Поехали мы не одни. Хороших людей собрался целый обоз. Не все крестьяне были одного духа; были между ними и очень хорошие люди. Многие из бунтовщиков продолжали повторять: „пусть Петр Матвеич вернется – мы ему брюхо балахоном распустим!“ Но другие дворовые и крестьяне удалялись от подобной дерзости и не желали даже и оставаться в Смоленской губернии при виде таких безпорядков и в ожидании неприятеля. Таким образом, тронулись мы большим обозом в путь к Медынскому уезду.
Пришлось нам вскоре встретиться и с Французами.
Сколько мы ехали – не помню; только остановились под вечер на лужочке, у рощи какой-то, лошадей покормить и сами поужинать. Слышно было, что неприятель близко. У людей наших у всех были топоры и ножи, а кой у кого даже и ружья; хоть и плохие, а ружья.
Ехал с нами наш кузнец, тоже крепостной Петра Матвеевича, охотник, стрелок довольно хороший; ружье у него было старое; кой-как сам его вычинил, зарядил и пороху на полку насыпал.
Поставили мы телеги в кучу; лошадей пустили на траву, а сами ужин варить.
Ну, варят ужин. А мы, дети, играть.
Вдруг как выскочит из рощи всадник на сером в яблоках коне... Красивый белокурый мужчина, молодец в мундире. Остановился, лошадь (картина просто!) так под ним и играет! А на груди у самого, я помню, золото блестит... Так прекрасно!
Выехал офицер этот из рощи, а за ним человек десять-двадцать пеших солдат выбежали.
Видим, одежда совсем не наша. Все поняли, что это Французы. Они остановились, глядят; а наши не знают что делать.
Только подходит кузнец наш к батюшке моему за возами и говорит: „Батюшка, благословите на брань за Веру и Отечество“.
Батюшка говорит: „имеешь благословенье!“ и благословил кузнеца и оружие его во имя Отца и Сына и Святого Духа.
Кузнец тотчас же из-за воза как прицелится в офицера и выстрелил. Мы глядим, офицер вот так закатился и оземь с коня; конь ускакал, а солдаты Французские тоже уходить в разсыпную в рощу. Тогда наши ободрились и погнались их по одиночке ловить. Переловили и перебили человек шесть-семь, если не больше. Убитых принесли, всех их (и офицера) раздели до нага. Вещи попрятали подальше на возах под другой поклажей, а нагие трупы все вместе свалили в кустах в большом овраге, поблизости. Потом стали ужинать.
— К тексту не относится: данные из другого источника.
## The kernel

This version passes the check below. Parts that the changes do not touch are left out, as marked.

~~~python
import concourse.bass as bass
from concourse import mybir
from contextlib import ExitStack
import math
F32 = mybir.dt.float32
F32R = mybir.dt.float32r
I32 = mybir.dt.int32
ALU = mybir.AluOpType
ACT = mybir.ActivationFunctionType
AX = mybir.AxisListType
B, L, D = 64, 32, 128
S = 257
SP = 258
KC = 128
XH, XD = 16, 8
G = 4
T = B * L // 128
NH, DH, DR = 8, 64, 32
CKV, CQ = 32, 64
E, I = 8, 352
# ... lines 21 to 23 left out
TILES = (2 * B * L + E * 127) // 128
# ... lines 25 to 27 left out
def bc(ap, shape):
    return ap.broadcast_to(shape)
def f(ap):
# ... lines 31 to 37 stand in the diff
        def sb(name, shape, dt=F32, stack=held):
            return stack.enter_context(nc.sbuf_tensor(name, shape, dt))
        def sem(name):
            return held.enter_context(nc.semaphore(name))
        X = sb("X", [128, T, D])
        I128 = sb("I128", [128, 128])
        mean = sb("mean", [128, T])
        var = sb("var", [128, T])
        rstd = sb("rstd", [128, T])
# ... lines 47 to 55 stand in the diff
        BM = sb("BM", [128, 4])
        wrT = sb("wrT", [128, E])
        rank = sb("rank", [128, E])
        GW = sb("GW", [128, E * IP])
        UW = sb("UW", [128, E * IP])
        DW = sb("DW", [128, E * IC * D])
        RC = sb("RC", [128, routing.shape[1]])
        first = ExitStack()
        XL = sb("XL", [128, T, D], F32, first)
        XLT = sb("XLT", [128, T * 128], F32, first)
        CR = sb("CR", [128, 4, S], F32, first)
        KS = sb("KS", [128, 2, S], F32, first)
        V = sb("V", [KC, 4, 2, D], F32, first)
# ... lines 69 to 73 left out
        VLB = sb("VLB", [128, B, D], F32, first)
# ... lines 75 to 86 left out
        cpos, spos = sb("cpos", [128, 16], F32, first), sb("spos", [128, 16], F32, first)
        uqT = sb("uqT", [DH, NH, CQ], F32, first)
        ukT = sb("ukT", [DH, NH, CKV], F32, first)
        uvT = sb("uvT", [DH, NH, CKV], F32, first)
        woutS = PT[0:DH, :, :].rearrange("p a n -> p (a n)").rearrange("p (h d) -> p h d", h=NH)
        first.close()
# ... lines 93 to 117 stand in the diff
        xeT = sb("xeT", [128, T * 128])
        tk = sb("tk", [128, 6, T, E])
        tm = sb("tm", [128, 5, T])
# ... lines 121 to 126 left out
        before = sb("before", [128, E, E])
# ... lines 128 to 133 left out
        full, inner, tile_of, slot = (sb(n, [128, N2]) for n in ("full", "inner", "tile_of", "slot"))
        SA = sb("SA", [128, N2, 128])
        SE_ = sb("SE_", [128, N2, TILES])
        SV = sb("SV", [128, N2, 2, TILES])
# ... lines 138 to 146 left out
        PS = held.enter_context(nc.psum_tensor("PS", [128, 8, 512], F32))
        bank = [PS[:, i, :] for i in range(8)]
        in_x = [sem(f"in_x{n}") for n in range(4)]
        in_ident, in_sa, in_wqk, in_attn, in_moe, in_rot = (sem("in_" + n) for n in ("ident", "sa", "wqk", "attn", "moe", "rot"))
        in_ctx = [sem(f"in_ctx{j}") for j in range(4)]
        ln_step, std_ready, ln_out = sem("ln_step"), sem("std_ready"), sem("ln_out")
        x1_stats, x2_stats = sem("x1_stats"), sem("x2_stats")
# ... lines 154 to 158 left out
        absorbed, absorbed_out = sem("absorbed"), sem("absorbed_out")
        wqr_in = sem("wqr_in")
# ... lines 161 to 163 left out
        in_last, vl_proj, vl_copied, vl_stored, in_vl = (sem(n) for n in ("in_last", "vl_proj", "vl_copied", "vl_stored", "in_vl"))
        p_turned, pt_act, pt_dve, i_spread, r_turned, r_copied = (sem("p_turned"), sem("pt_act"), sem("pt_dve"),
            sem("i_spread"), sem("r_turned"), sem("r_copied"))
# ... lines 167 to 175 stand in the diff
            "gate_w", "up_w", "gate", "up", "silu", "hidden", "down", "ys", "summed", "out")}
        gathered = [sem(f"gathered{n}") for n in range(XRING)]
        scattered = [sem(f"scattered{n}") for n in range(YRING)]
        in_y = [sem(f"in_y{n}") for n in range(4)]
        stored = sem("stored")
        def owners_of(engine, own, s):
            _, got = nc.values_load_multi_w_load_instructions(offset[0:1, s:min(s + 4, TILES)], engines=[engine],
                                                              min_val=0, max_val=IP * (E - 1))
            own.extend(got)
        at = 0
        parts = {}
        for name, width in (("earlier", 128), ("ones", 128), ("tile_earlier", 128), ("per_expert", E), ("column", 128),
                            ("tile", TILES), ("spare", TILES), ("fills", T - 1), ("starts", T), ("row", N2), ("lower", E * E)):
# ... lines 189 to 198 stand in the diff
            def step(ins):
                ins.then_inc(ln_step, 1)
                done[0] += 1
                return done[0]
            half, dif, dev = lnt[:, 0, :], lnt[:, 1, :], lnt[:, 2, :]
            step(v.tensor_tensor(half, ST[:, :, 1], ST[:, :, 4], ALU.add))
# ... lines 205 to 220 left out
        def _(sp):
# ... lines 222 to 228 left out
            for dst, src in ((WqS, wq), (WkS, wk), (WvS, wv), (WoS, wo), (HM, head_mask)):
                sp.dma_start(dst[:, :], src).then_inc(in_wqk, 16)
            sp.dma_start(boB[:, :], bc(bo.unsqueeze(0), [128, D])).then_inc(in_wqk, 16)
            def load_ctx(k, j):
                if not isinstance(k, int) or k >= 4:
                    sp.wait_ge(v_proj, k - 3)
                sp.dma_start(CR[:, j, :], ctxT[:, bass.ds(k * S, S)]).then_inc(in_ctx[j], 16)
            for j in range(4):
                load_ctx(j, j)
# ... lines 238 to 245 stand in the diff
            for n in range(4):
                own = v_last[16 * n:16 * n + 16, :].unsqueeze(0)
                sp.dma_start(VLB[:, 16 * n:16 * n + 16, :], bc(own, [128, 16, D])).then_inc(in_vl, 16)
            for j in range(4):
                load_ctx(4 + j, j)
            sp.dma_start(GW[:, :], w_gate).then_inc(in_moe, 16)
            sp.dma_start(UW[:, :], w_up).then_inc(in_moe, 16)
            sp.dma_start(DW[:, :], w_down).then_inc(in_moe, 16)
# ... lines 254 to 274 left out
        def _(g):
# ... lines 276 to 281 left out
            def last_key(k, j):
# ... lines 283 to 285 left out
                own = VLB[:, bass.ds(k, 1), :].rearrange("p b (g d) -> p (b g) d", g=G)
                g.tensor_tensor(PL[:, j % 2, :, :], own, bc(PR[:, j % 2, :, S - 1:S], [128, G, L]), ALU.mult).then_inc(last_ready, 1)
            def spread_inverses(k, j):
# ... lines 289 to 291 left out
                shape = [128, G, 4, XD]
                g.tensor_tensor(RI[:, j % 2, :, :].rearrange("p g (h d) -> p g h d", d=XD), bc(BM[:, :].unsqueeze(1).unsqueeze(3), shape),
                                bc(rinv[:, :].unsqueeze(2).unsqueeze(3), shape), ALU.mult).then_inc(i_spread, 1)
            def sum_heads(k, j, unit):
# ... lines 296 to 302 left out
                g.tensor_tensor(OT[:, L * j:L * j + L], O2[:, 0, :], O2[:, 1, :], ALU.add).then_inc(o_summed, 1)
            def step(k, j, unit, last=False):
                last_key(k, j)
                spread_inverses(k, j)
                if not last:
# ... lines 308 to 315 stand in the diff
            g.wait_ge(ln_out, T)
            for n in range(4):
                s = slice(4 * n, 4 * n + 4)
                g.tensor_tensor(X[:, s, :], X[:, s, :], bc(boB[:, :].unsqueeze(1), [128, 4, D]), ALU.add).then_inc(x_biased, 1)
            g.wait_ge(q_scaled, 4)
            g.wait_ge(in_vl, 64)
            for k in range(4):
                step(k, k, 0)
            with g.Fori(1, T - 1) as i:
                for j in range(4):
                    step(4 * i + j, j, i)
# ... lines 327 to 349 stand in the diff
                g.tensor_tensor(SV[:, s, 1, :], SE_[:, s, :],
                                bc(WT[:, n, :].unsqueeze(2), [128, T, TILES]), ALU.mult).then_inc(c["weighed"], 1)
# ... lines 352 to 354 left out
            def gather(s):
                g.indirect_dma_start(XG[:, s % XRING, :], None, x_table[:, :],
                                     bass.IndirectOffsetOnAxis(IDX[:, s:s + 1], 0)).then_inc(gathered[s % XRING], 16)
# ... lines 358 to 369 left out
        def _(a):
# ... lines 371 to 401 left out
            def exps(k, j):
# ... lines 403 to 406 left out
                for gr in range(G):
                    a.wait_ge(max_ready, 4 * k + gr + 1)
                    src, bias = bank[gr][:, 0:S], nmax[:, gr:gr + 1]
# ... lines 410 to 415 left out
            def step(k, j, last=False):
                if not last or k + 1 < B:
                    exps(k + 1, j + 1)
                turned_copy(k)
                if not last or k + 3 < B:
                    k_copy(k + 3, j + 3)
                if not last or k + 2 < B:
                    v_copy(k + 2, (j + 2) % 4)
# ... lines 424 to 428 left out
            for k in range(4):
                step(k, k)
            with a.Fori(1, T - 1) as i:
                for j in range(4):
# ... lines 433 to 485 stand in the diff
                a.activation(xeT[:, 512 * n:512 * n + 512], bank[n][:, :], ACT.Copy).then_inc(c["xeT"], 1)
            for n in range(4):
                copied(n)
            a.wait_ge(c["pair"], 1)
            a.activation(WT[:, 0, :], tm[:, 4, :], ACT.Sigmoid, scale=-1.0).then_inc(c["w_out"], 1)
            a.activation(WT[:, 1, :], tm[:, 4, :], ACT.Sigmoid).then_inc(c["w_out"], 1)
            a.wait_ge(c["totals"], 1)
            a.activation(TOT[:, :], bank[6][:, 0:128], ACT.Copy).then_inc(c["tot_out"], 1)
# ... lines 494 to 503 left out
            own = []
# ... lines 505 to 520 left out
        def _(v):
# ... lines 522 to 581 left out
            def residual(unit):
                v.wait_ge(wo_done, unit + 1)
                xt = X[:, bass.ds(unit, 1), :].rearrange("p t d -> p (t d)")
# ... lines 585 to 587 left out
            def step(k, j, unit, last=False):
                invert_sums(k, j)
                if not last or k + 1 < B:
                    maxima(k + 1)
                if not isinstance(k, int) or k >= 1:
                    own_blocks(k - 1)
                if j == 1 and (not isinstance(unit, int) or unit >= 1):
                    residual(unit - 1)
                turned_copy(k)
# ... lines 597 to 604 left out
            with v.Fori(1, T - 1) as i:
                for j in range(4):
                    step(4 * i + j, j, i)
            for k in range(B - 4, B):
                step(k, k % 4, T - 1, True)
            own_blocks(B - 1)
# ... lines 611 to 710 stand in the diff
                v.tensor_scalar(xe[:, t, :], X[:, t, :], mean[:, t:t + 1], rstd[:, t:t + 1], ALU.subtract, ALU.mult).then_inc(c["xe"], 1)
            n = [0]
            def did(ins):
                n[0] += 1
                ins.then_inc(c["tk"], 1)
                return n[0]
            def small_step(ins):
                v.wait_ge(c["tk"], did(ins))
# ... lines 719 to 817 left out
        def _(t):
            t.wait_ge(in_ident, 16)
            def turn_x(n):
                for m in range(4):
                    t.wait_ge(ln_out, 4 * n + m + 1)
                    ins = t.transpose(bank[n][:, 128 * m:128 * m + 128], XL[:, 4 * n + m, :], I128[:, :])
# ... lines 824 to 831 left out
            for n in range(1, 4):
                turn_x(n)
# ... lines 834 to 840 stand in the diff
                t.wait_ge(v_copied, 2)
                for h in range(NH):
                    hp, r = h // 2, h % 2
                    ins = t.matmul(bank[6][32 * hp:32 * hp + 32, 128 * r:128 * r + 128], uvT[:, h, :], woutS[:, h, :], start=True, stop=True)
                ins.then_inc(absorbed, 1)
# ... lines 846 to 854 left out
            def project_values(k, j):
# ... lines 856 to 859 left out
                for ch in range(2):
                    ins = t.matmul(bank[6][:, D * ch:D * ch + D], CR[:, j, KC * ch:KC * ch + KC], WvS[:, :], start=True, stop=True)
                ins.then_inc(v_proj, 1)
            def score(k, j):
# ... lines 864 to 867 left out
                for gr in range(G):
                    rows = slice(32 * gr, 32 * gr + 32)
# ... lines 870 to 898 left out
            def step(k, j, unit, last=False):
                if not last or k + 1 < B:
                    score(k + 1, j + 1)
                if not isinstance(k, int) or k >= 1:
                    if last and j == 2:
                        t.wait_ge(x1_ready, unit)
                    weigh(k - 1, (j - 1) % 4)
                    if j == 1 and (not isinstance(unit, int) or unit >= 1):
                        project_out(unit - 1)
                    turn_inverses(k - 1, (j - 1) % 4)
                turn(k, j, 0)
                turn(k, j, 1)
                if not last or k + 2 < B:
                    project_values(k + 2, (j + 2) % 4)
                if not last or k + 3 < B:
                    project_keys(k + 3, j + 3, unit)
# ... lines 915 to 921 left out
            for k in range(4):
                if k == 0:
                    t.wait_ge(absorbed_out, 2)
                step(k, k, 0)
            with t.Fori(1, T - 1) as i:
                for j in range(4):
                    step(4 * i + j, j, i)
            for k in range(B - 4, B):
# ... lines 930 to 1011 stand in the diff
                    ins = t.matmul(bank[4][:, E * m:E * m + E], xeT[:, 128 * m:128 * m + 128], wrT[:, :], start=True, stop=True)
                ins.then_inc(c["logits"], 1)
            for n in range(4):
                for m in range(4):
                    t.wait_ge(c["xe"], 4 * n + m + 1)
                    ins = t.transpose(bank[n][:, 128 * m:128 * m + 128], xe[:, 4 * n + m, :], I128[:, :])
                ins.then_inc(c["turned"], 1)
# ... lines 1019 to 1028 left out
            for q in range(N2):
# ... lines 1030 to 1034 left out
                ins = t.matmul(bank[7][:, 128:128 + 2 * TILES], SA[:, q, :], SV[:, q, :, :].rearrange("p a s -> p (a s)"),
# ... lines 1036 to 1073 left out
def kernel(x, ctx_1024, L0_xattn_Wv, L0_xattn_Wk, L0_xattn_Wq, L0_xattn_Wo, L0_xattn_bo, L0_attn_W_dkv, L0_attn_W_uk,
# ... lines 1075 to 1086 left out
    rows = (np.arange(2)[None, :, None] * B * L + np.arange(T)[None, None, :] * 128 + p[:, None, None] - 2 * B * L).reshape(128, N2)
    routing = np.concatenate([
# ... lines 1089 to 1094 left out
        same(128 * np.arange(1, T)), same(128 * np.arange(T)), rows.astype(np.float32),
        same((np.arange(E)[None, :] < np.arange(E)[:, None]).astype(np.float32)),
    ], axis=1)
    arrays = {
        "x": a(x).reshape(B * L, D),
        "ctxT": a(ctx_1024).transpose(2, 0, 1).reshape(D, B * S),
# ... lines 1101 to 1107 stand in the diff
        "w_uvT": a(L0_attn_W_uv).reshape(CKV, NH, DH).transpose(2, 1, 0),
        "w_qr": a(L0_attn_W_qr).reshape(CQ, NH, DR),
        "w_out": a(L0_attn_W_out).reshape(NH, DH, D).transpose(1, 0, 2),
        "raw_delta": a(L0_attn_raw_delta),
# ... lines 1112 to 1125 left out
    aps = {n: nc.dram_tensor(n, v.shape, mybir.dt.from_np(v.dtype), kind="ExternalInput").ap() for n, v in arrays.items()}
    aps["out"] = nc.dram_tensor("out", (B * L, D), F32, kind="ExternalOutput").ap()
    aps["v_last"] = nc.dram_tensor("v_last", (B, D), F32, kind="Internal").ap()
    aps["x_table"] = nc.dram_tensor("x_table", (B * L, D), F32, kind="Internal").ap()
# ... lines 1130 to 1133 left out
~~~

После ужина, как стемнело, мне опять захотелось поглядеть на убитых; я с товарищами, с другими ребятами и пробрался в овраг; говорю им: „давай, еще посмотрим убитых!“
Отыскали мы их; лежат все вместе голые и в крови. И офицера красивого мы сейчас узнали. Смотрим, а он еще дышит. Глаза закрыты, грудь такая мужественная, высокая и дышит тяжело так. Мы сейчас побежали назад и сказали об этом; пошли люди и прикололи его ихним же, кажется, штыком.
Так мы спаслись и от неприятеля, и с помощью Божией даже победили его. Только, опасаясь оставаться дольше в этом месте, ночью же тронулись в путь и благополучно прибыли в Медынский уезд и там пробыли до самого изгнания неприятеля из России и до водворения порядка.
Тогда и тем мужикам, которые во время нашествия бунтовали и грабили, пришлось отвечать за эти дела. Петр Матвеевич вернулся из ополчения и узнал обо всём от батюшки и от других людей.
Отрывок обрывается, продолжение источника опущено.